Try it:
Report how many lines of the material contain the string "needs". Add nothing beyond the number.

Entries shown:
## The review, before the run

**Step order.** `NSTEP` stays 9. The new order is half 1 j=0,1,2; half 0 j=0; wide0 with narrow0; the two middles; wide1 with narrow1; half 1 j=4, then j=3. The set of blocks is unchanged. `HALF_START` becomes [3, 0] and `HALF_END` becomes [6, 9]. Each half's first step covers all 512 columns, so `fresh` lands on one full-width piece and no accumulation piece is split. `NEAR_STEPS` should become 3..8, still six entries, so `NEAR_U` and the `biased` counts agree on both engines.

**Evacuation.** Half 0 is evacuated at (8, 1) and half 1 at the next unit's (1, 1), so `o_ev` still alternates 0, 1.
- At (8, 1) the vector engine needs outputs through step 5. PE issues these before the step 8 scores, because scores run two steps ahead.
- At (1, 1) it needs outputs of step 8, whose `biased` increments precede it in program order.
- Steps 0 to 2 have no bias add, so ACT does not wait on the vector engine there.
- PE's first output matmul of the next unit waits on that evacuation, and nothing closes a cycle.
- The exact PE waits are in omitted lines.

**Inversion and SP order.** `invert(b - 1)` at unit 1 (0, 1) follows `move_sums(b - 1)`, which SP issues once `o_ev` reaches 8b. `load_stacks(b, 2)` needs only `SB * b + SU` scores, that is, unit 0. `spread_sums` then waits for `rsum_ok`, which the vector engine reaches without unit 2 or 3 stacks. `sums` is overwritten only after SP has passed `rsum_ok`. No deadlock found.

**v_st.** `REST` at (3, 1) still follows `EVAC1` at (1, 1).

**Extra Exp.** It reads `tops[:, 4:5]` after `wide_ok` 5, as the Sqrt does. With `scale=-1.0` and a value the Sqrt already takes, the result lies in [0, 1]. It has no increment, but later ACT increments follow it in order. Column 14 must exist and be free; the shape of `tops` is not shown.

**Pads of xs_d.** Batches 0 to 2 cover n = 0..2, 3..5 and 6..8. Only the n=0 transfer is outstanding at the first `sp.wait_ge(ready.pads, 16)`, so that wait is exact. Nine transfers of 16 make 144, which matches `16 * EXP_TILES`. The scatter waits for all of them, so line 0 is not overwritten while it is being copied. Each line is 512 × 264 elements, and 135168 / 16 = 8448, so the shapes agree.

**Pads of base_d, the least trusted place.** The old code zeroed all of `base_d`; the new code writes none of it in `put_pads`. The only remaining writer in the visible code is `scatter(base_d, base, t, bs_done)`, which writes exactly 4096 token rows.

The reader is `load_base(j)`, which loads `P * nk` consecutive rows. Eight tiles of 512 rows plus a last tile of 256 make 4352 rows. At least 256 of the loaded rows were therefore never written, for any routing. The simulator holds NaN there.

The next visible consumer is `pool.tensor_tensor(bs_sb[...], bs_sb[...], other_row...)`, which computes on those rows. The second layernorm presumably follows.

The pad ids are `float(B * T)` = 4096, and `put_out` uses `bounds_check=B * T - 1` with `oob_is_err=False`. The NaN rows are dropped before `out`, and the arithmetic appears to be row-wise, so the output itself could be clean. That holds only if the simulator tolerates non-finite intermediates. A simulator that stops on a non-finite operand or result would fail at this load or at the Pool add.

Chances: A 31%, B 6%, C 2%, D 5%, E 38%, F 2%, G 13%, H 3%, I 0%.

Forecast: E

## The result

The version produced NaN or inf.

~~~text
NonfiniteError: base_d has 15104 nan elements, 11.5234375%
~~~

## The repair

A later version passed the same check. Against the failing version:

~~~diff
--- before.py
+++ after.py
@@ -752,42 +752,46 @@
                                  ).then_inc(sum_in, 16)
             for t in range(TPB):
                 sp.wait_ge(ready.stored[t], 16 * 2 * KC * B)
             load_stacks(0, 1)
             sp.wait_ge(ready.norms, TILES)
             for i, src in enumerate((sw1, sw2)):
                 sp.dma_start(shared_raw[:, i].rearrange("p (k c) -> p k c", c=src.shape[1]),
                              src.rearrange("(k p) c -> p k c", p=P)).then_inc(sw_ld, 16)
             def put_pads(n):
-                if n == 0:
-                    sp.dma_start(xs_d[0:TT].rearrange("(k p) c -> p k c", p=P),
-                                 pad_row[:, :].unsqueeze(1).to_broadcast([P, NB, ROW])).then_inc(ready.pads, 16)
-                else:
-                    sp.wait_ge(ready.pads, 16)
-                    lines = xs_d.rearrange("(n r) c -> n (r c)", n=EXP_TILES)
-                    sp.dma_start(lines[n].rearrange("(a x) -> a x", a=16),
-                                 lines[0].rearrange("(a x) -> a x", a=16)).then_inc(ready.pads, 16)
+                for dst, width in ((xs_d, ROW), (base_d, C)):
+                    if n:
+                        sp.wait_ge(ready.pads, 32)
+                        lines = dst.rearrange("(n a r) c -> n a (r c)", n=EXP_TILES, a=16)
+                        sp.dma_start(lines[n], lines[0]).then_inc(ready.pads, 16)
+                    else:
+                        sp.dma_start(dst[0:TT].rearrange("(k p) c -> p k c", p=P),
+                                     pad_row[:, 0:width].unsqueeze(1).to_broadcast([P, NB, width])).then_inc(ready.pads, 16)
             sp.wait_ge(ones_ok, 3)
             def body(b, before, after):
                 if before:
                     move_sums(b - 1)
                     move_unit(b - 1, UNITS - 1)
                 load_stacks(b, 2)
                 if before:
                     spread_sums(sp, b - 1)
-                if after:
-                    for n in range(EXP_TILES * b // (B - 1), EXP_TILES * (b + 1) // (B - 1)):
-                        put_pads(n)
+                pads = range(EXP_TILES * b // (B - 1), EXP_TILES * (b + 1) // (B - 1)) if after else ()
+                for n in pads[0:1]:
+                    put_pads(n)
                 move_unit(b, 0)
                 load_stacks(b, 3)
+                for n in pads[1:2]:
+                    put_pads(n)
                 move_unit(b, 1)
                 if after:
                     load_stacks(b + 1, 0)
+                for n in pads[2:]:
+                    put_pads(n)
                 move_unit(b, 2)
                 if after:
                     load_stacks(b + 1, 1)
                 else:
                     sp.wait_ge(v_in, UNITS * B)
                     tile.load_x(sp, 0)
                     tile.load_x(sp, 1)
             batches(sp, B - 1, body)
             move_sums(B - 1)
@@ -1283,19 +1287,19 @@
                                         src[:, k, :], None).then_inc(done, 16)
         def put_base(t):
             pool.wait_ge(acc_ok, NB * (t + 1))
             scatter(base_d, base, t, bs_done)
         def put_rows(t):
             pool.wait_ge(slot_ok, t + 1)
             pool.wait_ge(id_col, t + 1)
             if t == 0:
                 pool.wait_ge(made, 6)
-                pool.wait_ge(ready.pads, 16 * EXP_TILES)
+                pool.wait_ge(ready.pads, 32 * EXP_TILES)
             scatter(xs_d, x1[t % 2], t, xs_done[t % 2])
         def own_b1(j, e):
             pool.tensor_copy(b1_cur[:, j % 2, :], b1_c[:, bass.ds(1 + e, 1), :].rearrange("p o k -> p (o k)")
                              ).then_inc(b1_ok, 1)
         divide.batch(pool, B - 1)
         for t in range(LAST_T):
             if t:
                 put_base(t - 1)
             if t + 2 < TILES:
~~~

Response:
3